I hope, too, that the Government will ponder on paragraph 155 of the good report by the noble Lord, Lord Freemanwho, alas, has just abandoned his slot. That paragraph, which examines the case for feed-in tariffs and recommends that system, says:
Although the evidence we received in favour of feed-in tariffs anticipated that micro-generators would benefit most from such a system, we do not believe that the benefit of feed-in tariffs would be limited only to small-scale generation. Single site operators, community developments, affordable housing schemes and farmers will often want generation capacity above the micro-generation level. They are, however, unlikely to want to trade in the ROCs market with large energy companies.

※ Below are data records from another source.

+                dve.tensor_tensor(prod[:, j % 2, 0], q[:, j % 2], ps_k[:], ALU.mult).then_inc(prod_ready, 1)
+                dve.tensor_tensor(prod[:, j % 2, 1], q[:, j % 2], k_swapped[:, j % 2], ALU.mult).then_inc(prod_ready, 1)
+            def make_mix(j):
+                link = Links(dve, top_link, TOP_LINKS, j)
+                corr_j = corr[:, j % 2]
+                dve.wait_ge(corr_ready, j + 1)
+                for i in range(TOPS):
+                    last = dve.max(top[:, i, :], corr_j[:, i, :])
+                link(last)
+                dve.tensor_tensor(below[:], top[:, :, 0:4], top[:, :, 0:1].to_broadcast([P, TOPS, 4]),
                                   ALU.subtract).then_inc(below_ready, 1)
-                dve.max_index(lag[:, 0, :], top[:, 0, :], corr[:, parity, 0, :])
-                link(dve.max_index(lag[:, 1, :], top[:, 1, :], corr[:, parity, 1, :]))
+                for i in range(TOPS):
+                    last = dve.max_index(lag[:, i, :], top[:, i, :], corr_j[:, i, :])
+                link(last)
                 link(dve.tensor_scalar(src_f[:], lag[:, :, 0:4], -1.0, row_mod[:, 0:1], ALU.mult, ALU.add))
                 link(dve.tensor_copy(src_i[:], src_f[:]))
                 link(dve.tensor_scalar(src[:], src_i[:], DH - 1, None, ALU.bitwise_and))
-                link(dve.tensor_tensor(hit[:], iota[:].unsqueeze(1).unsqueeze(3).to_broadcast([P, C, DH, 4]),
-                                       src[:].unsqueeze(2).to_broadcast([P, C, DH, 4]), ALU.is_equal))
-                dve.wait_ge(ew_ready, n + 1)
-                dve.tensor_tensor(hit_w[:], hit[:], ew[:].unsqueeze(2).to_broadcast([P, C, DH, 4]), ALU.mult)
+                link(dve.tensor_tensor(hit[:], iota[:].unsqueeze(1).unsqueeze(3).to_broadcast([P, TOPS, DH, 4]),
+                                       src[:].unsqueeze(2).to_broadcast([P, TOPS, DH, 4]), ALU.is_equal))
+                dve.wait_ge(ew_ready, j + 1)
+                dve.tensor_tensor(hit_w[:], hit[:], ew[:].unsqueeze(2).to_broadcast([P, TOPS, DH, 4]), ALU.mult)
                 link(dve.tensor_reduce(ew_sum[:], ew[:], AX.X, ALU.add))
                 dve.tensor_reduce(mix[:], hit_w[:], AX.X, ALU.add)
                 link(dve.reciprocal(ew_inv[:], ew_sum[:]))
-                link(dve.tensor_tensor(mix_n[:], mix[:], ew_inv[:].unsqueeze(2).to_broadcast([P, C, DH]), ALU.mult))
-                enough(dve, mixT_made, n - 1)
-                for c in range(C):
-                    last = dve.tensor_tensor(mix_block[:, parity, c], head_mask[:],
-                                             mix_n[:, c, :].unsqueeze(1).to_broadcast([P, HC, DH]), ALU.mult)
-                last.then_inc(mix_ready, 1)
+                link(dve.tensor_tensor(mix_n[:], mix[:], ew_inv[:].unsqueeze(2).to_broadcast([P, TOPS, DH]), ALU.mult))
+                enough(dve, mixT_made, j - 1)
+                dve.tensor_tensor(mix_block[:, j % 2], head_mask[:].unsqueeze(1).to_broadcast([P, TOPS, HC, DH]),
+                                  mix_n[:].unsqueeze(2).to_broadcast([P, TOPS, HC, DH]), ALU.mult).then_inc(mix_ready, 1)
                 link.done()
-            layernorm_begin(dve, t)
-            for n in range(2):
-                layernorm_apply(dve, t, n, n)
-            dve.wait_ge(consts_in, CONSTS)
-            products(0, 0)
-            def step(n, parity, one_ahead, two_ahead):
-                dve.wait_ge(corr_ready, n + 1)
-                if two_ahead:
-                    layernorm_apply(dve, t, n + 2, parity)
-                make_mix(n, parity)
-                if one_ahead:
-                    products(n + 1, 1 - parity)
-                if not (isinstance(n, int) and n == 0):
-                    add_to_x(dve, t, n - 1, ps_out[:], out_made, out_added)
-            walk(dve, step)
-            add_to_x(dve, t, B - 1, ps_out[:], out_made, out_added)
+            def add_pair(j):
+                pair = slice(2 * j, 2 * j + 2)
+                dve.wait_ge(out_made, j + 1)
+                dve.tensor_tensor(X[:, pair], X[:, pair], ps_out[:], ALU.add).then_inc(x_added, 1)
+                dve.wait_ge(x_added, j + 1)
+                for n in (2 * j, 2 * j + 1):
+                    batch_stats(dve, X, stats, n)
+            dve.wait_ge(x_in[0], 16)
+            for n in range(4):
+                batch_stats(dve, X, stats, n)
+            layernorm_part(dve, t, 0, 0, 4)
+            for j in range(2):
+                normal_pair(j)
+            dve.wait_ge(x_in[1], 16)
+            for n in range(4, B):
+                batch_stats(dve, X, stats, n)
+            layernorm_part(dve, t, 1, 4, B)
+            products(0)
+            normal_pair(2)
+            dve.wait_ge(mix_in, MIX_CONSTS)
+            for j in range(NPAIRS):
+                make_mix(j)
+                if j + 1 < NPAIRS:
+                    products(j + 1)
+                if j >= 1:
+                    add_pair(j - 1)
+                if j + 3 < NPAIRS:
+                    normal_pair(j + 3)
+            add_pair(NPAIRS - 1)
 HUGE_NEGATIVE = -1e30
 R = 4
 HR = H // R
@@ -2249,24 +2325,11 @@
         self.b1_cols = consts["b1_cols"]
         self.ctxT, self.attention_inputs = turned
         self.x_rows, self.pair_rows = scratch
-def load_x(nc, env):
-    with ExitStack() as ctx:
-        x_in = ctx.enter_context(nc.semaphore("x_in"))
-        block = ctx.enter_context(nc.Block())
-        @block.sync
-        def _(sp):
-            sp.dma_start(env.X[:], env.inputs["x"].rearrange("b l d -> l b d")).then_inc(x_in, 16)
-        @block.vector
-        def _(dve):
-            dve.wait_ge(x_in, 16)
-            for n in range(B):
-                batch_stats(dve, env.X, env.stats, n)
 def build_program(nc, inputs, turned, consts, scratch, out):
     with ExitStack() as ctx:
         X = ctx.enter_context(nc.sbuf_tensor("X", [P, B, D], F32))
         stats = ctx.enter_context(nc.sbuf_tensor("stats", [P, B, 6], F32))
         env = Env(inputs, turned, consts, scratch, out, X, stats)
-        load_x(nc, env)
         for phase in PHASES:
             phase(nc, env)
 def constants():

Such generators are likely to favour the certainty of a medium term feed-in tariff structure over the uncertainty of the RO. Therefore, we see potential for the RO and a feed-in tariff to work in parallel with generators choosing the most appropriate support scheme for their own needs.
If the noble Lord, Lord Campbell-Savours, can wax lyrical about Woking, I hope I can wax lyrical about Willington, my local village, which, if we can get a feed-in tariff, I hope will ultimately generate its entire needs from local hydropower.
Baroness Wilcox: My Lords, I am grateful to my noble friend Lord Jenkin and the noble Baroness, Lady Young of Old Scone, for tabling the amendments and giving us the opportunity to debate the 3 megawatt cap. Without doubt, the cap, both its existence and the level at which it is set, is one of the most controversial areas of the amendment, with strong feelings expressed, as we have heard, on both sides of the House. I hope that the Minister will be able to provide us with a proper explanation of how this level was chosen.
Lord Teverson: My Lords, we welcome the fact that the Government have put a higher cap in the Bill than we perhaps expected. On Report, the noble Lord, Lord Redesdale, saw the minimum cap as needing to be somewhere around 2.2 megawatts. It is clear that the level is written into the Bill as a maximum, which means that it could be set in practice at any level below that. It would provide some useful certainty to the industry, which the Minister is keen to be able to do, if the Government were able to show their hand a little more as to whether it is just a technical cap or whether it highlights the level that the Government are likely to impose. We would not be against a higher level of 10 megawatts, but we are pleased to see a realistic cap. The important thing is what is implemented.
Lord Hunt of Kings Heath: My Lords, this has been an interesting discussion, following on from our discussion on Report. The noble Lord, Lord Jenkin, suggested that a 3 megawatt limit could be described as triangulation. The noble Baroness, Lady Young, suggested that the Government would always be in a happy position responding to a debate where two very different amendments are proposed and the Government seem to be coming down the middle. Indeed, I am in that happy position.